I wish I had it in me to be this person.  I do, just not all the time.  Don't get me wrong, I LOVE MY JOB.  I thoroughly enjoy first graders (they still say funny stuff like Kindergartners, but they're not as inexperienced as Kindergartners and, for the most part, know you should go to the bathroom in a toilet).  There is something to laugh about every single day.  I often find myself saying things like, "Hold your balls!" which is very funny after you've shouted it down the hallway at the top of your lungs without thinking of what you sound like but in an instant realizing what you sound like.  My colleagues and I are good friends and I'm looking forward to seeing them again and hearing about their summer adventures. But most of all I'm looking forward to meeting the little guys and gals I'll be hanging out with all year.

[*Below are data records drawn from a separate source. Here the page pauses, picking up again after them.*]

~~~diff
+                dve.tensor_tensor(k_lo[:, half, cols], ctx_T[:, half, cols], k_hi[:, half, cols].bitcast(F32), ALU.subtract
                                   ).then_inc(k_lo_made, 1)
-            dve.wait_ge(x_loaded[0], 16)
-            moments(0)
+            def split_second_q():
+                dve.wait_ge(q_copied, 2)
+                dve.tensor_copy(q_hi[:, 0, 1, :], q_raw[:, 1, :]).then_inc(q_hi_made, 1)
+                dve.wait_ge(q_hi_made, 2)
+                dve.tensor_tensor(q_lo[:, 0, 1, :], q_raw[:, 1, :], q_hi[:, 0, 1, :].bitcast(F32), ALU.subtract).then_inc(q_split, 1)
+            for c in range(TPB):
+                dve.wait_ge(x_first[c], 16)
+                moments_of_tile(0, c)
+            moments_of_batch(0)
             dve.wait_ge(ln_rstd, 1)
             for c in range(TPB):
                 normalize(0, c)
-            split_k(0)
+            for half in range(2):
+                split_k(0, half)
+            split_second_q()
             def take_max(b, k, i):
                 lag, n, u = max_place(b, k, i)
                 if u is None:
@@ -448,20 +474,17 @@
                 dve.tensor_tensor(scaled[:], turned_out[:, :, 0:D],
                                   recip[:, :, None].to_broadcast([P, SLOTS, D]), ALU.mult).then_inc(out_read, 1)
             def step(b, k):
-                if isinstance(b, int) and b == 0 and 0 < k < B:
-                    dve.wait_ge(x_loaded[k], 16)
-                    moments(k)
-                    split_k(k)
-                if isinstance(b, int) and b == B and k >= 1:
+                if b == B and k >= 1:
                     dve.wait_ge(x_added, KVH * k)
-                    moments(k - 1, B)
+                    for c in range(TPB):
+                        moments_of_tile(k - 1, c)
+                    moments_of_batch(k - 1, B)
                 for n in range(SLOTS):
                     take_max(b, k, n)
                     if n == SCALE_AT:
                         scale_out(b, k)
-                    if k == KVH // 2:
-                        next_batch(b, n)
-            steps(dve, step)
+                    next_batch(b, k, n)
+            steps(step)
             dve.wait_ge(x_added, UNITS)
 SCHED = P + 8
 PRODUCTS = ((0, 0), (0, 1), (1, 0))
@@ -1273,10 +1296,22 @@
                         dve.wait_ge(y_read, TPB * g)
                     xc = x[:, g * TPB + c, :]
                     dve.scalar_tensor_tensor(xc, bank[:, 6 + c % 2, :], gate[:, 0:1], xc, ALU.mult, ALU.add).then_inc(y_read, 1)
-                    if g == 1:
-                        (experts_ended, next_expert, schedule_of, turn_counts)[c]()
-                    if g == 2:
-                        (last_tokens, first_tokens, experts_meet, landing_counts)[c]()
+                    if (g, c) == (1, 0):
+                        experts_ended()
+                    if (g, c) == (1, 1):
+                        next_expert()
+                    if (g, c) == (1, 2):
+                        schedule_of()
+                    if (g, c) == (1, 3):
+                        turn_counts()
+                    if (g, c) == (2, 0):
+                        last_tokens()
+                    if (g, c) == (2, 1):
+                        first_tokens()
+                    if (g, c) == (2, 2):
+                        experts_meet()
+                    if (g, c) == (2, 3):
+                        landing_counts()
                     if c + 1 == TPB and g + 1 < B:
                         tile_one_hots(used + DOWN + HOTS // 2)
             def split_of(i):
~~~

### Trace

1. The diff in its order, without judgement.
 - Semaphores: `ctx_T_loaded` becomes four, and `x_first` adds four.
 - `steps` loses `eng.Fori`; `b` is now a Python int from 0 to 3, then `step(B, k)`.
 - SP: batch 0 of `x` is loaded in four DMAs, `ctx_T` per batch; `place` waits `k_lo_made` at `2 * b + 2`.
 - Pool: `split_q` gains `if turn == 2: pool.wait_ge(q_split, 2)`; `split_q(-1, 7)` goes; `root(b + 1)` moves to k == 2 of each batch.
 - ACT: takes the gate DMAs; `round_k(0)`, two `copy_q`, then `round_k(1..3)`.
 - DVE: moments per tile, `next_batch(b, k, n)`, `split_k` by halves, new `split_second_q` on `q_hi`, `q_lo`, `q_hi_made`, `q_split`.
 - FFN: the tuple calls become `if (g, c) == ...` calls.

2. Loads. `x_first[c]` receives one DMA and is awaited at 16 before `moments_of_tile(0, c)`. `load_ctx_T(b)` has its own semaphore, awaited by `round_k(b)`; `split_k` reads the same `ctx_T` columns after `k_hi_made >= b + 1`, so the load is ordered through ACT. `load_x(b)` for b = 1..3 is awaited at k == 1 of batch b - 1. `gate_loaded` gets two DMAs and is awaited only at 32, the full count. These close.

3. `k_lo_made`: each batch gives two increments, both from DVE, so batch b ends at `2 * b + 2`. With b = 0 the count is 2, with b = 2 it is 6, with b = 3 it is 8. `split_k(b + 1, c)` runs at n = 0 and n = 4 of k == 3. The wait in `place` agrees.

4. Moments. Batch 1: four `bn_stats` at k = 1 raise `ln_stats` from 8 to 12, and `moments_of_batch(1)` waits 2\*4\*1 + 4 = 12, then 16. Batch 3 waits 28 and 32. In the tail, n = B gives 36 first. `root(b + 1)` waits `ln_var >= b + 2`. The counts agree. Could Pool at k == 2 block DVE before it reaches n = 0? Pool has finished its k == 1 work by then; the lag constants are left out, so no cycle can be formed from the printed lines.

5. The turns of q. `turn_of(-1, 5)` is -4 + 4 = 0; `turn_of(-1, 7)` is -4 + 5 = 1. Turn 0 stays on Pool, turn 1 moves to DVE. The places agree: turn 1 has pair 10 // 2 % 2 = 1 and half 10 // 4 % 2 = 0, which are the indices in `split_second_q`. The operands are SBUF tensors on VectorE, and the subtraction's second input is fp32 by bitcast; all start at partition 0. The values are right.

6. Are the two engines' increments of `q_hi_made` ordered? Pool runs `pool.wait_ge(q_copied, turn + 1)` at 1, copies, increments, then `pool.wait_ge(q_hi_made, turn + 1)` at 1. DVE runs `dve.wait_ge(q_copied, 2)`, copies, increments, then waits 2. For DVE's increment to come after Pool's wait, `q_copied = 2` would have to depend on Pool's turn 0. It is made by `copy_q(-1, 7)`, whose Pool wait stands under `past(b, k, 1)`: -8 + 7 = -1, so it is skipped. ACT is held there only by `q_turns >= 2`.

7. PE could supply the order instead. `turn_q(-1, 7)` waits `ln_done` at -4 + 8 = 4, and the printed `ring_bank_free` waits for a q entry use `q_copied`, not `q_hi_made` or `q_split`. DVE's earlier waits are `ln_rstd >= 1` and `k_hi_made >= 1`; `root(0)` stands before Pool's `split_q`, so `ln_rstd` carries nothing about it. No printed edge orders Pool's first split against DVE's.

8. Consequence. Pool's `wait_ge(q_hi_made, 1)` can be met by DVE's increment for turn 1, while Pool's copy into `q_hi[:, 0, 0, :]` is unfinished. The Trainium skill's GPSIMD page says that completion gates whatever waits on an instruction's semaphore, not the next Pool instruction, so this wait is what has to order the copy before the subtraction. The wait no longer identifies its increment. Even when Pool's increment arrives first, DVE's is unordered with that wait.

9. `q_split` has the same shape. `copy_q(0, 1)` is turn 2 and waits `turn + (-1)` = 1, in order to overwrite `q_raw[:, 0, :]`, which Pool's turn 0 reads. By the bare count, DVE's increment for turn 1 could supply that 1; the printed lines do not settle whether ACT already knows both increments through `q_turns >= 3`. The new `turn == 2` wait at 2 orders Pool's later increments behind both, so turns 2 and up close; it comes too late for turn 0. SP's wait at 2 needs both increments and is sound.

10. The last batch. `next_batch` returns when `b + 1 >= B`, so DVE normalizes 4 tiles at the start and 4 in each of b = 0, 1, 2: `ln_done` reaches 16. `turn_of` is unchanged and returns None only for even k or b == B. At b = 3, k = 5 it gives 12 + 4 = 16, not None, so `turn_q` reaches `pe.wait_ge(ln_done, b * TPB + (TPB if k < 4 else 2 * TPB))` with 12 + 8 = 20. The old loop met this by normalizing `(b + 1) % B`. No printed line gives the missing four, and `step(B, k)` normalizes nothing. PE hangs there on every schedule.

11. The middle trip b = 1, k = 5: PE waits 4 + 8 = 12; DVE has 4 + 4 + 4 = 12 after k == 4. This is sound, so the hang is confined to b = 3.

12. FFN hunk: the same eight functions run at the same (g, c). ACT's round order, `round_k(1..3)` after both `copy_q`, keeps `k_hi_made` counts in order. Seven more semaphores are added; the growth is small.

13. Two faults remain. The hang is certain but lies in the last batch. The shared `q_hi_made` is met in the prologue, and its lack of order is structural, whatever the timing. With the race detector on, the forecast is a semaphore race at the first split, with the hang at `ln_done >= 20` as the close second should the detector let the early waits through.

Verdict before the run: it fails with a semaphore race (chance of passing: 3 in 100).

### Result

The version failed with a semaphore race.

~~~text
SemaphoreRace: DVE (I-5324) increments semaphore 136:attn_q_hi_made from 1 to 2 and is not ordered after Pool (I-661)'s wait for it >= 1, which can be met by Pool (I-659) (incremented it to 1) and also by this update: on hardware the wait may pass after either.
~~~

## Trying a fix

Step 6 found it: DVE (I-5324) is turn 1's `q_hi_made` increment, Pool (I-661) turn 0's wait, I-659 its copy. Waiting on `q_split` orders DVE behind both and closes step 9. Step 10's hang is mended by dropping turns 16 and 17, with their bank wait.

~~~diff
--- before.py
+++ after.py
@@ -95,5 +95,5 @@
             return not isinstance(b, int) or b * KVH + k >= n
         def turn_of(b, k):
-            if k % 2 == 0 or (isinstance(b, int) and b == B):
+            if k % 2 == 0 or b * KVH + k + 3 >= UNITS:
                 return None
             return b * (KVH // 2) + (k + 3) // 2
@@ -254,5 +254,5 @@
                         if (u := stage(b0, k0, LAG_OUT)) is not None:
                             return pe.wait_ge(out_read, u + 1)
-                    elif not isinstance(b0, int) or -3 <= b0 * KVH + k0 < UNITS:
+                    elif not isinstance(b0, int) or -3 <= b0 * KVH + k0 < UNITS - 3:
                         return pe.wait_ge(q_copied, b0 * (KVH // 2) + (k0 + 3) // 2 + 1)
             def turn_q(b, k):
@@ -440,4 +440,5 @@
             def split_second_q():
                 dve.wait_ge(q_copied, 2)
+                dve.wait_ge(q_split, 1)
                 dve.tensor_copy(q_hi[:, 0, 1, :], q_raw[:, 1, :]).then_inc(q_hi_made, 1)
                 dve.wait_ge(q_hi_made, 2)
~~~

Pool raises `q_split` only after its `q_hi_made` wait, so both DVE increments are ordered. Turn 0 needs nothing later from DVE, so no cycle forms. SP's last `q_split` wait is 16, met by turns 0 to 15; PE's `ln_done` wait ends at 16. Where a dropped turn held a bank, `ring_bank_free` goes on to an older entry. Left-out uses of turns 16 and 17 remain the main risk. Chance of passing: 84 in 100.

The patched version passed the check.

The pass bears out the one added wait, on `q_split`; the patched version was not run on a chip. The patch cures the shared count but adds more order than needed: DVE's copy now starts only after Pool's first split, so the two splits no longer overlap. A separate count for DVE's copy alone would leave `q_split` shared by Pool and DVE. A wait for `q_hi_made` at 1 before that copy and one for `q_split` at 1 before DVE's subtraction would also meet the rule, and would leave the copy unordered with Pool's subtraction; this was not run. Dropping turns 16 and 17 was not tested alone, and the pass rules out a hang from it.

What I dread is the alarm clock, the scheduling of every single minute once that bell rings at 8:45. I am a slave to the clock, even after school.  There is never enough time to do everything:  stretch, greet, play, draw, spell, paint, read, count, go to recess, go to the bathroom, eat a snack, teach some more, discipline, be on yard duty,  oh $hit, I forgot to run copies, inhale lunch because there's work to do!, go to the line, listen, talk, walk, sit quietly, make-the-children-be-still-and-listen-to-a-story, draw some more, cut, glue, clean up, recess, bathroom, gulp water, sing, dance, stretch, cubbies, chairs up, clean the floor, bell, staff meeting, team meeting, site council meeting, patch meeting, or maybe I could just....breathe.  But no.  My brain immediately goes to what I have to get ready for the next day.  No matter what was accomplished on any given day, I feel behind and I know I will never be caught up.  There is always, always something that needs doing.

People ask, "What are you going to do with yourself with all that time off?  Won't you get bored?" 

I asked my Magic Eyeball this question, "Will I get bored this summer?"  Know what it said? 

"Yeah right."

1 comment:

  1. Only another teacher could understand :) See you Wednesday!